- Born: 1855 or 1856 Ménil sur Saulx, France
- Died: September 16, 1930 Bangalore, India

= Martial Paillot =

French Roman Catholic missionary (1855 or 1856-1930)

Father Martial Jean Baptiste Paillot (born 1855 or 1856; died September 16, 1930) was a French Roman Catholic missionary, history professor and parish priest. He served as a missionary in Pondicherry, India for 44 years.

==Early life==
Paillot was born in Ménil sur Saulx, France, the second in a family of ten children (four of whom died at a young age). (Sources differ as to his date of birth, either 1855 or 1856 are given). Little is known about his youth. His younger brother described him as very studious, sporty, with a combative nature.

He studied at the Minor and Major Seminary in Verdun, and ordained as a priest on June 30, 1881.

He worked as a history professor at the Minor Seminary in Verdun for two years, then became a vicar in Montmédy, then entered the Foreign Missions Seminary (Séminaire des Missions Étrangères) in Paris in 1885. After spending a year there he was posted to the mission in Pondicherry, India, where he lived for the rest of his life.
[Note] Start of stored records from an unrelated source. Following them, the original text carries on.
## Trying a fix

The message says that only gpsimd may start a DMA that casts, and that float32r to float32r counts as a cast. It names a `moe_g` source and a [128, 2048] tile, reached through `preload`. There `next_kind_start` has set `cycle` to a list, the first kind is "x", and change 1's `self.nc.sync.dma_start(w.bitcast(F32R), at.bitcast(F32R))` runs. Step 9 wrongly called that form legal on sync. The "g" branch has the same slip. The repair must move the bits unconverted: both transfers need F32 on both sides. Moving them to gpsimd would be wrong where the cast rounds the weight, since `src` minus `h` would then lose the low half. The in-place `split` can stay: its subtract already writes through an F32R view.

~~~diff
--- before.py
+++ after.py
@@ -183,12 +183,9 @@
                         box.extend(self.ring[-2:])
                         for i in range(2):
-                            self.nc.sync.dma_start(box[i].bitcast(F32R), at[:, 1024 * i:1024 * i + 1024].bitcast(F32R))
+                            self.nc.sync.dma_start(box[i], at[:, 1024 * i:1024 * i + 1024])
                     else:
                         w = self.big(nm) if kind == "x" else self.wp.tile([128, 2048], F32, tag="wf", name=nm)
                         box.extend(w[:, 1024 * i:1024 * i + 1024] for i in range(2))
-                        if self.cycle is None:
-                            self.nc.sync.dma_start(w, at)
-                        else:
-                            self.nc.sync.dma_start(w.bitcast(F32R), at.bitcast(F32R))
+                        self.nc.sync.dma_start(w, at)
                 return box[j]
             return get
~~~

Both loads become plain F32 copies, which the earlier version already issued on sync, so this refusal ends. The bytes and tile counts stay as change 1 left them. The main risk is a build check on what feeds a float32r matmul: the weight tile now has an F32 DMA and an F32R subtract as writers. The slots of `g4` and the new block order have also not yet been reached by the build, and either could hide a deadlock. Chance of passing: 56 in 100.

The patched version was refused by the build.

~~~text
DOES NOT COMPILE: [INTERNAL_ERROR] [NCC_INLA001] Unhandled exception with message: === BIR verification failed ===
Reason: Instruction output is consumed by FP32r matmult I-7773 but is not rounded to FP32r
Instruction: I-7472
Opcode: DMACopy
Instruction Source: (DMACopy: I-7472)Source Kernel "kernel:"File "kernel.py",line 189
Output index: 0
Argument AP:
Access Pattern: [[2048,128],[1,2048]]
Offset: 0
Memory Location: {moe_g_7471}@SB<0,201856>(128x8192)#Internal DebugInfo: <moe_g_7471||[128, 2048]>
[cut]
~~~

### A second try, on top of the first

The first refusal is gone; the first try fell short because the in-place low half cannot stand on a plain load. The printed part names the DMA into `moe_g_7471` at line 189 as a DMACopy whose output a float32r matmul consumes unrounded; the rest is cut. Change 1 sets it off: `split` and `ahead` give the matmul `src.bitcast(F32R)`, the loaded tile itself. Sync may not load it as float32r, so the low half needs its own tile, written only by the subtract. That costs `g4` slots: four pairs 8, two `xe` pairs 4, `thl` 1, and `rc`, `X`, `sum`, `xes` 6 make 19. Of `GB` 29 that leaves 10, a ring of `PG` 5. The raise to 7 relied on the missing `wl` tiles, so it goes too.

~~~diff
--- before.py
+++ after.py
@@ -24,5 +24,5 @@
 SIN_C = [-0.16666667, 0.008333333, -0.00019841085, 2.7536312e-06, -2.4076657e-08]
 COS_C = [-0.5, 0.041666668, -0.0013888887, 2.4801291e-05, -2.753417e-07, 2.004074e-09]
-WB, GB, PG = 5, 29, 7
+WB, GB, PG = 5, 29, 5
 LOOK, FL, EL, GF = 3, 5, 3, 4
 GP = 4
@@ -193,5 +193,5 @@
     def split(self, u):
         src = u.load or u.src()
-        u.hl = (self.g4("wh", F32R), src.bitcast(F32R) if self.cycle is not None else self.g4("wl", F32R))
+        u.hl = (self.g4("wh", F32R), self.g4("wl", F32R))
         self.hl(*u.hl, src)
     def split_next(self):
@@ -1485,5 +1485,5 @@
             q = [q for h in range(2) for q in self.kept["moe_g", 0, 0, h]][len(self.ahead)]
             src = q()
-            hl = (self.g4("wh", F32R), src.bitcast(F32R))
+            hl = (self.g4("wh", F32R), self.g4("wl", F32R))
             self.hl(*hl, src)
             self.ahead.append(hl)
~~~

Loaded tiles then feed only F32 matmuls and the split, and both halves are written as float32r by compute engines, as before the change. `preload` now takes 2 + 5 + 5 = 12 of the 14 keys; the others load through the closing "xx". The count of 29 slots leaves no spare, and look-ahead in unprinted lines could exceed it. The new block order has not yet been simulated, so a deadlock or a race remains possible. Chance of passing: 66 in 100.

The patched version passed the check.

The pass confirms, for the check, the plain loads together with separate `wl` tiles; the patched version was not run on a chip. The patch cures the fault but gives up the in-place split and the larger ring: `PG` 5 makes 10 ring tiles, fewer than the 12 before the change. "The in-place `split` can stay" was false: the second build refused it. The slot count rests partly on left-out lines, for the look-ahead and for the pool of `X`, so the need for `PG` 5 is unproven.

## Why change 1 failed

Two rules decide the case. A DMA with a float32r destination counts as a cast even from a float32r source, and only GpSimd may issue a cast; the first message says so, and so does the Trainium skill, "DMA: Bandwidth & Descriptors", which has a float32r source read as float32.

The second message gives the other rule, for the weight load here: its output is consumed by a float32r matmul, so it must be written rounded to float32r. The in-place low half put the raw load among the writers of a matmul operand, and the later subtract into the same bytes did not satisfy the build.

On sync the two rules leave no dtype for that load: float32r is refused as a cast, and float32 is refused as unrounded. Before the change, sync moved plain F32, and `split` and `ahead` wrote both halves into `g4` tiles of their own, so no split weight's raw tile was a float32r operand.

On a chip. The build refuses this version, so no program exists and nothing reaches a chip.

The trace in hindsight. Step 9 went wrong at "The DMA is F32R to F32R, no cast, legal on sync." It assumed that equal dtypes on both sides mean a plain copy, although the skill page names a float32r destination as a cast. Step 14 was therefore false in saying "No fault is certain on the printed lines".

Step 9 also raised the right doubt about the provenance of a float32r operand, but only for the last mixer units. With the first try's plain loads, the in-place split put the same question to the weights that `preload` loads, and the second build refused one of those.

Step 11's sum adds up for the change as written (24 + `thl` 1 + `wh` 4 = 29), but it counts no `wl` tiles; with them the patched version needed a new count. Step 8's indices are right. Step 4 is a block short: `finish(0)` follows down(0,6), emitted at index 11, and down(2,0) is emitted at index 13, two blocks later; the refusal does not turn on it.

During his first years there a brother and his mother died.

==Life in India==
He arrived in Pondicherry in 1886 and was named the vicar of the Our Lady of Angels Church in July 1887. He was temporarily assigned to the Colonial College in 1894 while its director returned to France due to health concerns; when the director returned in 1885, Father Paillot returned to Our Lady of Angels. He developed malarial fever, which put his life in danger and necessitated a change in climate.

He was sent to the mountains of Ceylon. Working in Kandy as secretary for Mgr. Zaleski, the apostolic delegate in India, his health slowly improved, and he followed the Monsignor to his various apostolic wanderings in India for about a year. He returned to Pondicherry in 1926, again serving as vicar at Our Lady of Angels. When the parish priest retired, he took over the position.

==Final years==
From 1929 his health began to decline. He suffered from frequent malaise and vomiting, with an old lymphangitis worsening and his legs weakening. He was sent to Saint Martha’s Hospital in Bangalore on August 23, 1930, where he died on September 16.

An article in La Croix on November 26, 1931, introduced him to the French public, with title "The body of a French missionary is found intact after a long stay in the ground, exactly from September 16, 1930, to October 18, 1931". It mentions that he was buried in Bangalore and had a funeral in Pondicherry. The article says that when his body was exhumed, the people present expected to find nothing but bones. The wooden coffin had been eaten by termites, but the body was not terribly damaged with little odor; the skin had taken a coppery hue. His body was taken to Pondicherry on October 19, where he was given a funeral and buried at the church.